The Faithfulness metric measures how well your AI Agent's response is grounded in the retrieved knowledge base context. While Hallucination detects fabricated information, Faithfulness focuses on the positive side — how much of the response is actually supported by the source material.


When to Use This Metric

  • You want to measure how well the Agent stays grounded in your documents.
  • You need to validate that the Agent's answers are traceable back to specific content in your knowledge base.
  • You're comparing how different LLM models handle source material (some models are more faithful than others).
  • You want to complement the Hallucination metric with a positive grounding measure.
  • You're testing whether system prompt instructions about citing sources are working.

Configuration

ParameterTypeDefaultRequiredDescription
thresholdfloat0.8NoScore threshold for passing (0.0–1.0).
strict_modebooleanfalseNoRounds score to 1.0 or 0.0 based on threshold.
info

This metric requires a trained knowledge base attached to your AI Agent.


How It Works

  1. The AI Agent receives the input message, retrieves context from the knowledge base, and generates a response.
  2. The testing LLM extracts individual claims from the Agent's response.
  3. Each claim is checked against the retrieved knowledge base context to determine if it's supported.
  4. The score reflects the proportion of claims that are faithfully grounded in the context.

Scoring

  • Range: 0.0 to 1.0 (higher is better).
  • High score (close to 1.0): The response is well-grounded in the knowledge base context.
  • Low score (close to 0.0): The response diverges from or ignores the available context.
  • Pass condition: The score must be greater than or equal to the configured threshold.
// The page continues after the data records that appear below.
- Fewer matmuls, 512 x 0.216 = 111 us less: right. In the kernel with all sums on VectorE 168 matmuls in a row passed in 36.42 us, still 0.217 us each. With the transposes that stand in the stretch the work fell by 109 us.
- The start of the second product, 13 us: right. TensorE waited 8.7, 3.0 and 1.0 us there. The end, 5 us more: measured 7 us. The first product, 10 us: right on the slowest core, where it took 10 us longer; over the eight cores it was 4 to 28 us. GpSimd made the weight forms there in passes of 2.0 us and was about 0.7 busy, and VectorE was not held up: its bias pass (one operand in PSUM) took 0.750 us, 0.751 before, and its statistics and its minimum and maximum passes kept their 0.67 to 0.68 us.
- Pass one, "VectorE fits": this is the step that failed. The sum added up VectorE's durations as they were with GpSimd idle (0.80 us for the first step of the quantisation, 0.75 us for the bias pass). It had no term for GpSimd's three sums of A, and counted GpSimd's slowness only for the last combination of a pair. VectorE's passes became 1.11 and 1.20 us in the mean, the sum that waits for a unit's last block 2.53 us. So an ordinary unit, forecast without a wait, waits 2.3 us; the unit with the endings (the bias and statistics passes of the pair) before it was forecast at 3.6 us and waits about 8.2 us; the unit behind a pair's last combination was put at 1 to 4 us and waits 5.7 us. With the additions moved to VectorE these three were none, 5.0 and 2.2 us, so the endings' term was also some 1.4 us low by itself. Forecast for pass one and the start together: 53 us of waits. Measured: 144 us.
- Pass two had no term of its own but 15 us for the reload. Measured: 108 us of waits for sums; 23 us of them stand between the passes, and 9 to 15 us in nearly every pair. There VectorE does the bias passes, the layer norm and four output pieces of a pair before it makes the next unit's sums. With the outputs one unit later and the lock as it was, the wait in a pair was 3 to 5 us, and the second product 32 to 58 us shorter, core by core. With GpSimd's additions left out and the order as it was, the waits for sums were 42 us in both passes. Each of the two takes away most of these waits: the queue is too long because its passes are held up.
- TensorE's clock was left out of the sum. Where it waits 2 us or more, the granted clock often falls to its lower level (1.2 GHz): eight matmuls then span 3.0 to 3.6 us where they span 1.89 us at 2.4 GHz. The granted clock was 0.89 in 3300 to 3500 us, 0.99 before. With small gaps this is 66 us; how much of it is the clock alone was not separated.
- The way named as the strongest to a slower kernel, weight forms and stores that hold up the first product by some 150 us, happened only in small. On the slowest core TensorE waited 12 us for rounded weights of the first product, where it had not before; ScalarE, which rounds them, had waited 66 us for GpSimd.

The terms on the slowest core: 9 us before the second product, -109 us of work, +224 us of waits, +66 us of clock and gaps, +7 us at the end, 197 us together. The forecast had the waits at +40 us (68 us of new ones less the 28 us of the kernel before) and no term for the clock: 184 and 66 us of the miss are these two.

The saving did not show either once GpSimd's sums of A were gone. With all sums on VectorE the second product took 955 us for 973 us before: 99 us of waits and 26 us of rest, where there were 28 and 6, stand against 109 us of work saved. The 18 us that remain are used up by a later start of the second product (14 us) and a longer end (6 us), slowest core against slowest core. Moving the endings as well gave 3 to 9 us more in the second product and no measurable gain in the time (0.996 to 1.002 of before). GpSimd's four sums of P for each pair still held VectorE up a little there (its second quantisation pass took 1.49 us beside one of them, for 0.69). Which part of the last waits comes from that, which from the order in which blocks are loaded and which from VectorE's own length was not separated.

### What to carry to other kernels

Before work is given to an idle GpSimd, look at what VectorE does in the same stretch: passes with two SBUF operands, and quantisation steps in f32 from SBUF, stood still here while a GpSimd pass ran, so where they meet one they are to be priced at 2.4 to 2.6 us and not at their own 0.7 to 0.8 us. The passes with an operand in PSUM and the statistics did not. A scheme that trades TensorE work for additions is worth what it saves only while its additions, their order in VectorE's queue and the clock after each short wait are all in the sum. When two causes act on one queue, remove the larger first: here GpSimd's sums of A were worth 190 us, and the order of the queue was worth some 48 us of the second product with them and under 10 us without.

Faithfulness vs. Hallucination

These two metrics are complementary but measure different things:

  • Hallucination detects fabricated information (things the Agent made up). Lower is better.
  • Faithfulness measures grounding (how much the response is backed by context). Higher is better.

A response can score well on Hallucination (no fabrications) but poorly on Faithfulness (the Agent answered from general knowledge instead of using the retrieved context). Using both metrics together gives you a complete picture of how well your Agent uses its knowledge base.


Example

Input: "How do I reset my password?"

Knowledge base context: "To reset your password, go to the login page and click 'Forgot Password'. Enter your email address and you'll receive a reset link within 5 minutes."
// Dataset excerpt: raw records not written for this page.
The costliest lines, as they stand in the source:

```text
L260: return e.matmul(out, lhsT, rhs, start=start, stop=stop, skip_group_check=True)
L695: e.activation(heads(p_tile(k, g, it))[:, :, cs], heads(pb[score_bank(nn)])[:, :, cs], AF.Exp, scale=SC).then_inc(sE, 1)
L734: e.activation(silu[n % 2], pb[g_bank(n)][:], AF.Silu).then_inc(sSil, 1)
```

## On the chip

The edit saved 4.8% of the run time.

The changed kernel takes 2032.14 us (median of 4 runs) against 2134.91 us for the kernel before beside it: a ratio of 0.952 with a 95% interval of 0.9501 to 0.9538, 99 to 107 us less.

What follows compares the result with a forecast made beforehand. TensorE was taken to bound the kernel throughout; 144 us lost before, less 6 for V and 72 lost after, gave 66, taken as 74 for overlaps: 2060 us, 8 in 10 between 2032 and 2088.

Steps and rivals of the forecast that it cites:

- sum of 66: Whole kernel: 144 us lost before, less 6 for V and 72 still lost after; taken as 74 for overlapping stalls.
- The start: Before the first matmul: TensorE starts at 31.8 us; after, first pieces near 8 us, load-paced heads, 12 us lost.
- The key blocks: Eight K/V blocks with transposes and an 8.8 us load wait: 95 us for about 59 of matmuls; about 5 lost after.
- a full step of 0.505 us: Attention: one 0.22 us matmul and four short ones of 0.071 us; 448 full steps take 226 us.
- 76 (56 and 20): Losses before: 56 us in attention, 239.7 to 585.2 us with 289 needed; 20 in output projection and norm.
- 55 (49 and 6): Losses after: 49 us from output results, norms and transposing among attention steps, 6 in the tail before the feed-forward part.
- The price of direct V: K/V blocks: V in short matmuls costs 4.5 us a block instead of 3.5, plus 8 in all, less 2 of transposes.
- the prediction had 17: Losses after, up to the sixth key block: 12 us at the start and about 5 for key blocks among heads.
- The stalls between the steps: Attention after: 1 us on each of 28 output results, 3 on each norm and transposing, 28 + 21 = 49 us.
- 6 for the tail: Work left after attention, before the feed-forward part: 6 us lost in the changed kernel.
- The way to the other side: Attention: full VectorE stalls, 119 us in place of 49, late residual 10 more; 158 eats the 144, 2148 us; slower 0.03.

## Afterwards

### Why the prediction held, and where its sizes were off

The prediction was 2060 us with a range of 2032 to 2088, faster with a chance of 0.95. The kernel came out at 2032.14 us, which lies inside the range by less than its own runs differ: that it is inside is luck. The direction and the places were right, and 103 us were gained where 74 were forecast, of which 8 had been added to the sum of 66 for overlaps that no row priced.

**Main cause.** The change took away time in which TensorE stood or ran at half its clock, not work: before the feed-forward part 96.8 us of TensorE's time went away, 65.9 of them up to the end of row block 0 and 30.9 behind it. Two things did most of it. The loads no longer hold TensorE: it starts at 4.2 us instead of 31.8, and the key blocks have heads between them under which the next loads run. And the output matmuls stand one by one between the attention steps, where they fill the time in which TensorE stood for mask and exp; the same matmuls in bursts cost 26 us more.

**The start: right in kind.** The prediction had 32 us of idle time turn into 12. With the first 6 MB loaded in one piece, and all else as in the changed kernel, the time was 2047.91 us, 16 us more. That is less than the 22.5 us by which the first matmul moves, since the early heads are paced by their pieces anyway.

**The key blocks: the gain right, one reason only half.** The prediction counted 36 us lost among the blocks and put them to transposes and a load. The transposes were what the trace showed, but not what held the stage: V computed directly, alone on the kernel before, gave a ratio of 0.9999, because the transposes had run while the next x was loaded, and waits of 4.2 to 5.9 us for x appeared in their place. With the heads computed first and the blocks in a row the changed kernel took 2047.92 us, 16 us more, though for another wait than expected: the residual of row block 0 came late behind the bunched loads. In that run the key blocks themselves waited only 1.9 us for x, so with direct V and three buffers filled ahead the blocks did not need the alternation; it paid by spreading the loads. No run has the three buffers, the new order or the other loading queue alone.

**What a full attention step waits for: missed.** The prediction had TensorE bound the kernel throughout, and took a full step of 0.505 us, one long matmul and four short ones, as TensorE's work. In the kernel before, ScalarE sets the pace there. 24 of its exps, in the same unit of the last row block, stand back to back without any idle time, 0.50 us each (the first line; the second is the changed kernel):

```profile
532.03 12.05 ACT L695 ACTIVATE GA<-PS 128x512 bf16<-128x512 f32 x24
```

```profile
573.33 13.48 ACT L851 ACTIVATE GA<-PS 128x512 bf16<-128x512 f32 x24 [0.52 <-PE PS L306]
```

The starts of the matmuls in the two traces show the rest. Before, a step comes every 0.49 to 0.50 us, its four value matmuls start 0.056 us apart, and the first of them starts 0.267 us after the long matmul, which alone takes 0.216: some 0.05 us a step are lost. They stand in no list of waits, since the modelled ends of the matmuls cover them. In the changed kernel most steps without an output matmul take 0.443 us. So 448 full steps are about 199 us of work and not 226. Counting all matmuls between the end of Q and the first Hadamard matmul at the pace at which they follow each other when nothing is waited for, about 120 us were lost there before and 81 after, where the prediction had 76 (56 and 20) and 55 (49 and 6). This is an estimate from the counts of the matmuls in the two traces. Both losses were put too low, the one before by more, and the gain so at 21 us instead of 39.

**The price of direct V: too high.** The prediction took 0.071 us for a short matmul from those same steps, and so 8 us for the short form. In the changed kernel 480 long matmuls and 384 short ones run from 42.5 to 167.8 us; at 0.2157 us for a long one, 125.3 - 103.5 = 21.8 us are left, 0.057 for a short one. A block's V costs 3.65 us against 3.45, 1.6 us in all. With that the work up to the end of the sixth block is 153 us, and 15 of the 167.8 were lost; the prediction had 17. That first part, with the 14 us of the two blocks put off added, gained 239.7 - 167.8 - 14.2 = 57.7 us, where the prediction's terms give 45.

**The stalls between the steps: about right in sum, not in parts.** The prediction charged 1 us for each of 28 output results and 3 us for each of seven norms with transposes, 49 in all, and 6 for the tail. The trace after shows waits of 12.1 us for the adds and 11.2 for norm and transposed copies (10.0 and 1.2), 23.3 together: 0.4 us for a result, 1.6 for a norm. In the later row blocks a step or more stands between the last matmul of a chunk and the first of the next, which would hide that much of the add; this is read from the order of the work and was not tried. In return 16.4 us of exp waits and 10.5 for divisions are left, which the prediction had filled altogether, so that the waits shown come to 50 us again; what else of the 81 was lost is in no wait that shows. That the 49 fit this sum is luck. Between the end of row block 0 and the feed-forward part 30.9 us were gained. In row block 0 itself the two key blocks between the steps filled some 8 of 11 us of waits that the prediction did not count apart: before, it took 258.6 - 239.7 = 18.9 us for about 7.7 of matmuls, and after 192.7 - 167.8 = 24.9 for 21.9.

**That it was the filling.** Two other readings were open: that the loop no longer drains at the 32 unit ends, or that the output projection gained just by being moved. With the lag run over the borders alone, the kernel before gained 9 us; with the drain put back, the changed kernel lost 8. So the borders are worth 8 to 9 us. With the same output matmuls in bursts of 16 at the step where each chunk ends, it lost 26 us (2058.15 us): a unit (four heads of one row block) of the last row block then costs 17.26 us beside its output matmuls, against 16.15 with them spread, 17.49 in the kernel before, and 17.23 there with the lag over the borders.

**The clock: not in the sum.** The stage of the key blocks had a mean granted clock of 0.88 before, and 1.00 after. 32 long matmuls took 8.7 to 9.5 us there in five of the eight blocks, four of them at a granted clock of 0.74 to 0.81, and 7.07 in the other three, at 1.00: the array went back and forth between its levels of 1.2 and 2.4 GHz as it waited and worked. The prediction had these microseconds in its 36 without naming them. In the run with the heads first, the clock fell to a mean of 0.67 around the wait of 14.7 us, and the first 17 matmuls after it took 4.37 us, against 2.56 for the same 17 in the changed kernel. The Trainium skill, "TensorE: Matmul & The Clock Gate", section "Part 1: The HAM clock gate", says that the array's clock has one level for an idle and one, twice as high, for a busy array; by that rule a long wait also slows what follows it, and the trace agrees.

AI Response: "To reset your password, navigate to the login page and click on 'Forgot Password'. Enter the email address associated with your account, and you'll receive a password reset link within 5 minutes."

Score: 0.98

Result: Passed (threshold: 0.8)

The response closely follows the knowledge base content, with all claims traceable back to the source material.


Tips for Improving Scores

  • Add instructions in your system prompt to prioritize knowledge base content over general knowledge.
  • Ensure your knowledge base content is well-written and comprehensive — the Agent can only be faithful to what's available.
  • If the Agent provides accurate but unsourced information, consider adding that content to your knowledge base.
  • Review low-scoring cases to identify where the Agent is supplementing context with its own knowledge.
  • Use this metric alongside Hallucination for a complete picture of your Agent's grounding quality.